This is not actually news, but I feel like I'm noticing it more. I like the book I'm reading for class this weekend (Producing and Directing the Short Film) much better than pretty much any of the books we read last term. I feel like last term most of the reading I did was for Film Studies and frankly half way through the term I stopped reading those books. Not because they weren't interesting, they were a bit. But they were dry and it was taking forever to get through them, and they were covering the same stuff that his lectures did and his lectures were very engaging. I liked the books for screenwriting, come to think of it. And I only skimmed the production book because it was all stuff I knew.
But I digress. Here's this book that I'm reading now that is very interesting and practical and immediately applicable and I still find I can't read it for more than an hour at a time.
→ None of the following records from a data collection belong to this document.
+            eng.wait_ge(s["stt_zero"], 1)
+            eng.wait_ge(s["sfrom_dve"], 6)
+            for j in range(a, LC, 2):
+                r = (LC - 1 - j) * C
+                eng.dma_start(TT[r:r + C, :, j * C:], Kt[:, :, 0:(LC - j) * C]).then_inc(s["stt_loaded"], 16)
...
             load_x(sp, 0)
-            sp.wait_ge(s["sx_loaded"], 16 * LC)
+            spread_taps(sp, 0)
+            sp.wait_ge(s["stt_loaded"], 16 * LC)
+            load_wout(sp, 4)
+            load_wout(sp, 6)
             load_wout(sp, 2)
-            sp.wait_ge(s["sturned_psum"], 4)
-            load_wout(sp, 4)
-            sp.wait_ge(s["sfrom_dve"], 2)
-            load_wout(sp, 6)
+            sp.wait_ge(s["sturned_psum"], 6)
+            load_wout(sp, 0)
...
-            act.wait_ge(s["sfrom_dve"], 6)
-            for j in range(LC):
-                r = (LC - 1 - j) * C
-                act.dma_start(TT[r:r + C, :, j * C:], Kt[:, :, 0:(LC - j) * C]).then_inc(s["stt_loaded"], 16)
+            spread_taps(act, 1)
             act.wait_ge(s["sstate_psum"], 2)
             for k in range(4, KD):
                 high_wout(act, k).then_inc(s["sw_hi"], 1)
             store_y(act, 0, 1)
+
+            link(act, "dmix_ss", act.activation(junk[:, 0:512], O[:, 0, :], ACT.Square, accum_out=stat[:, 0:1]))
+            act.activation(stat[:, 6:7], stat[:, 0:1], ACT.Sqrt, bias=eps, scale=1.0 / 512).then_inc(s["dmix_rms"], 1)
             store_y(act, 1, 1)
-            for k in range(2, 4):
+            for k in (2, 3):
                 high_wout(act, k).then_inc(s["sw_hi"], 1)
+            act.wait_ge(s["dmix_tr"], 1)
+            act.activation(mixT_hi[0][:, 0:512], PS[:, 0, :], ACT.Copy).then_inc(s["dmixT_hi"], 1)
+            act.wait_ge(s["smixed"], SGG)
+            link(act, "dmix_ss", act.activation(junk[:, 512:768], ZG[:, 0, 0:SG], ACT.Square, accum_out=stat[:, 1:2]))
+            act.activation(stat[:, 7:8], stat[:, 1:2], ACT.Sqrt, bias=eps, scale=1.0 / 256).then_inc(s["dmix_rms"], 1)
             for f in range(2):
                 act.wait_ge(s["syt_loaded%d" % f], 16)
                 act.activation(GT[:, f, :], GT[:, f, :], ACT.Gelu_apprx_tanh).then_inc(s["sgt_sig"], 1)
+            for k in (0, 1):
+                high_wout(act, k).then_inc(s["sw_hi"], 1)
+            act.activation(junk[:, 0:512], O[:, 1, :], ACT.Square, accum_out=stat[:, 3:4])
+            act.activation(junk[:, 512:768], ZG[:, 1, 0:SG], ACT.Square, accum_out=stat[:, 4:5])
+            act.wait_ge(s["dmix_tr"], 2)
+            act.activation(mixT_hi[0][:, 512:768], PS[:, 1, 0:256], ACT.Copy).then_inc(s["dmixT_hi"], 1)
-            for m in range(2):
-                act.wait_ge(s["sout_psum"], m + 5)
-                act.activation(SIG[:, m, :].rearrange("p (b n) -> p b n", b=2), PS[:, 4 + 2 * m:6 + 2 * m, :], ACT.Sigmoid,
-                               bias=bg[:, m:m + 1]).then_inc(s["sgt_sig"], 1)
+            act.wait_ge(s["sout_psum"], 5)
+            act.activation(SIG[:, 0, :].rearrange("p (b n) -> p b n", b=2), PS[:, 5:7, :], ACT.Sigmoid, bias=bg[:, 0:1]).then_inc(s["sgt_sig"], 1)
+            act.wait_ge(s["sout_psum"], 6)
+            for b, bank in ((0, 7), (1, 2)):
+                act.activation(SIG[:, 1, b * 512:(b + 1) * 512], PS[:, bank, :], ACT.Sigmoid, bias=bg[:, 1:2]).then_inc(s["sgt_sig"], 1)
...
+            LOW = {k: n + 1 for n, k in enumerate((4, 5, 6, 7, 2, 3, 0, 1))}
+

Usually even less than that because they will make some point and my mind will drift off to how it relates to my past films or how I want it to relate to my future films.
On the one hand I think I need better discipline to make myself sit there and slog through it. On the other hand, I don't want it to become a slog. I don't want to take the joy out of it. I guess I just need to give myself enough time so that I can read it slowly and still get it done by the time I need the information in my head.
How long are the chapters? Could you save self-reflection for after completing a chapter? Seems to me that the deeper thinking is applying it to your past/present work, so doing that means you'll get more out of it. But if you self-reflect at every interesting sentence, paragraph or page, then the self-reflection might be getting a bit of kitten-head.